周先來不及解釋,匆匆忙忙地朝宋虔之說:“有勞侯爺將她抱進屋去。”他轉過頭找到許三,喊道,“許三兄弟,讓你媳婦帶小侯爺去我屋裡,她在發燒,留一個人照看便是,我馬上回來。”

周先走後,宋虔之這走也不是,留也不是,心中暗罵周先中了美人計,這柳素光哪有那麼嬌弱,她可是敢隻身一人從千里之外的阿莫丹絨一路跋山涉水來到大楚,又爲皇室做事。

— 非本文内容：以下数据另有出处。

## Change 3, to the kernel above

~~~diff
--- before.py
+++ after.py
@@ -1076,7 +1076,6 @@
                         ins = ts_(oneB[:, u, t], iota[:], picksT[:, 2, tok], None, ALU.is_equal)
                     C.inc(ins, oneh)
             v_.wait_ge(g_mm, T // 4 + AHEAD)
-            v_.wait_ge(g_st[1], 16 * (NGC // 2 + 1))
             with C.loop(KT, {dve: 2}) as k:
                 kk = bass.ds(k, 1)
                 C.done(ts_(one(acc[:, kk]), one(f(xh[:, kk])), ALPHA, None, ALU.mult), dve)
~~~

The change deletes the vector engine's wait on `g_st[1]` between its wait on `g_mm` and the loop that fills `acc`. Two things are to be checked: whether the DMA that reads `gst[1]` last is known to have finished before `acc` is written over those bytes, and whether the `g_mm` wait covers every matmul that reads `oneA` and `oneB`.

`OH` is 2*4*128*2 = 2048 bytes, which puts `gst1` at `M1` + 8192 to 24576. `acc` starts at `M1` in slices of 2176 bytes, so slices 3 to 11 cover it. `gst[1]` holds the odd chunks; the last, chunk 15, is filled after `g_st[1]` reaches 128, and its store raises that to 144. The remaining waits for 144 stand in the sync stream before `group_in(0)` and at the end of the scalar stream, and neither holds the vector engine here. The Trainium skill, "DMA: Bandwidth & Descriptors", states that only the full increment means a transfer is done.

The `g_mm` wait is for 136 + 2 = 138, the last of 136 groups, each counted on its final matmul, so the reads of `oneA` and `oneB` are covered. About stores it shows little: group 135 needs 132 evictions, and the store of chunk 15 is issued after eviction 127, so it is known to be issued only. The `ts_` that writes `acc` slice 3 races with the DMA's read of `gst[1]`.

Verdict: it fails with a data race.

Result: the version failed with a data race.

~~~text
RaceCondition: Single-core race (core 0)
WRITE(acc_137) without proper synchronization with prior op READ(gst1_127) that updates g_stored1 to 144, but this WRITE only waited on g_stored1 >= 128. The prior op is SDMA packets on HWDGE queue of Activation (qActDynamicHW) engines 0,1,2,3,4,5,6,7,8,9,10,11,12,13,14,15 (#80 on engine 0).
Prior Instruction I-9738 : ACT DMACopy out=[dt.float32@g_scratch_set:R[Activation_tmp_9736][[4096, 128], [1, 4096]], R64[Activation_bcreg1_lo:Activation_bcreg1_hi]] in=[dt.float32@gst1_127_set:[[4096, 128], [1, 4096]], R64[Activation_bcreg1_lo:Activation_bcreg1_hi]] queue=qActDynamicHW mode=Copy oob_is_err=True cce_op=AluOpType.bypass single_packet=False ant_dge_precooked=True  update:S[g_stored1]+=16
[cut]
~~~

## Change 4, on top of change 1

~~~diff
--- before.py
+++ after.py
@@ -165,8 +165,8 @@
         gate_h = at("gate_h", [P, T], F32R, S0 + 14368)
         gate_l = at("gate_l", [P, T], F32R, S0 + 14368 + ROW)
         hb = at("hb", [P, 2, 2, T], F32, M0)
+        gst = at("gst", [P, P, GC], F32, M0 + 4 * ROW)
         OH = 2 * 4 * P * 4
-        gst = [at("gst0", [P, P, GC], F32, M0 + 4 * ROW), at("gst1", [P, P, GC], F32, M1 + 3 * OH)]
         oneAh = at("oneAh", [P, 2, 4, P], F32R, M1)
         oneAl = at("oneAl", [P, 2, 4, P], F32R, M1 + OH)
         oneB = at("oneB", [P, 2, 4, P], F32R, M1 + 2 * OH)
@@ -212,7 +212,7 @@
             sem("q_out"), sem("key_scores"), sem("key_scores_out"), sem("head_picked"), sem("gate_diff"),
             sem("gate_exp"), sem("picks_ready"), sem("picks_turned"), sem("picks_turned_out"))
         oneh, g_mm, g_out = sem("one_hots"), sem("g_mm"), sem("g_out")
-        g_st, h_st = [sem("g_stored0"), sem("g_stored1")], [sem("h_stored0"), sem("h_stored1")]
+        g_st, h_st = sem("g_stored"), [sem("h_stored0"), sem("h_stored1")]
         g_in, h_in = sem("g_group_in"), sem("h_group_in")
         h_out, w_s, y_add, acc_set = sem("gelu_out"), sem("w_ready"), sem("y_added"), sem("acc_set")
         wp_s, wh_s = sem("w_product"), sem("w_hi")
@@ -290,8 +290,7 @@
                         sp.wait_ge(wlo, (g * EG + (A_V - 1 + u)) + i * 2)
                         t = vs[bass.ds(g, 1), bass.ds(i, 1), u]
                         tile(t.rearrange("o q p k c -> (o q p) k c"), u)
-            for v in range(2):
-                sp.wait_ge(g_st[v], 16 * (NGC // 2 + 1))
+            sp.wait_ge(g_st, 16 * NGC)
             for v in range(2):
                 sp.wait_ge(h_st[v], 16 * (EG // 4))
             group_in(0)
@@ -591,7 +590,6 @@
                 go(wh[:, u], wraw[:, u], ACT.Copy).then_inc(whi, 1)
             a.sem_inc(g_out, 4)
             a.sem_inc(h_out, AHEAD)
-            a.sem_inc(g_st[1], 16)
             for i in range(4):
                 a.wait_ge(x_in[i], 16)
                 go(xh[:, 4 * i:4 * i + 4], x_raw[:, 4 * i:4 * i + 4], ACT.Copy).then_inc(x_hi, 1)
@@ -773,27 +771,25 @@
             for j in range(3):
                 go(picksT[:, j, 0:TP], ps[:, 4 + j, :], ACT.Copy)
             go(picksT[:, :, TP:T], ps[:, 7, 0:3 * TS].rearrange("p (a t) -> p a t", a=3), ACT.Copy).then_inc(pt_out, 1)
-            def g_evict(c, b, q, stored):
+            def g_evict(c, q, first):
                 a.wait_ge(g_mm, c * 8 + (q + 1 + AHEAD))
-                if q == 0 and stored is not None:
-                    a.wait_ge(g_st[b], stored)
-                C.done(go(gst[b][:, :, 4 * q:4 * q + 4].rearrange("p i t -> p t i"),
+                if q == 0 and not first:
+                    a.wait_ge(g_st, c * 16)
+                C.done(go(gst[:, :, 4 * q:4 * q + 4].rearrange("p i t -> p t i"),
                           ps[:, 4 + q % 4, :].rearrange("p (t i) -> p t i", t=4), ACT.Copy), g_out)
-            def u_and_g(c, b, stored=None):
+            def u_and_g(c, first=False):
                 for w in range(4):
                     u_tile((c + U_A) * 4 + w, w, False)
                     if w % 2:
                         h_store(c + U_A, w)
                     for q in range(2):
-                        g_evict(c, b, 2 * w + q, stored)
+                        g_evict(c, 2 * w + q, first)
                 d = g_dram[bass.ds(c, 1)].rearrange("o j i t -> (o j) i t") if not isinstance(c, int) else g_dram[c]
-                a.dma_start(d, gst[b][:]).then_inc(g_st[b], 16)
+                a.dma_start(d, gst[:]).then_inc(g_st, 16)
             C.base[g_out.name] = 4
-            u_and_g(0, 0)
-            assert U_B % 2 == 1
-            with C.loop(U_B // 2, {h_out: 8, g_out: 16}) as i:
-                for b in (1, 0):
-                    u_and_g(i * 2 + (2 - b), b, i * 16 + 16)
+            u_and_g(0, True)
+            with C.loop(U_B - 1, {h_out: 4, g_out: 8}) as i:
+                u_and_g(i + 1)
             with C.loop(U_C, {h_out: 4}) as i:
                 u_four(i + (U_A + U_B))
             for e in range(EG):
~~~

放下柳素光,宋虔之就想走,總歸有許三的媳婦在照看,才站起來,還沒邁出門去,就聽見許三的媳婦一聲驚叫:“這……這怎麼,怎麼這麼多血?這不是,該不是……孩兒他爹!咱們是不是找個接生婆來……”

宋虔之聽得奇怪,柳素光肚子沒大,要什麼接生婆?突然,他反應過來,難以置信地看榻上。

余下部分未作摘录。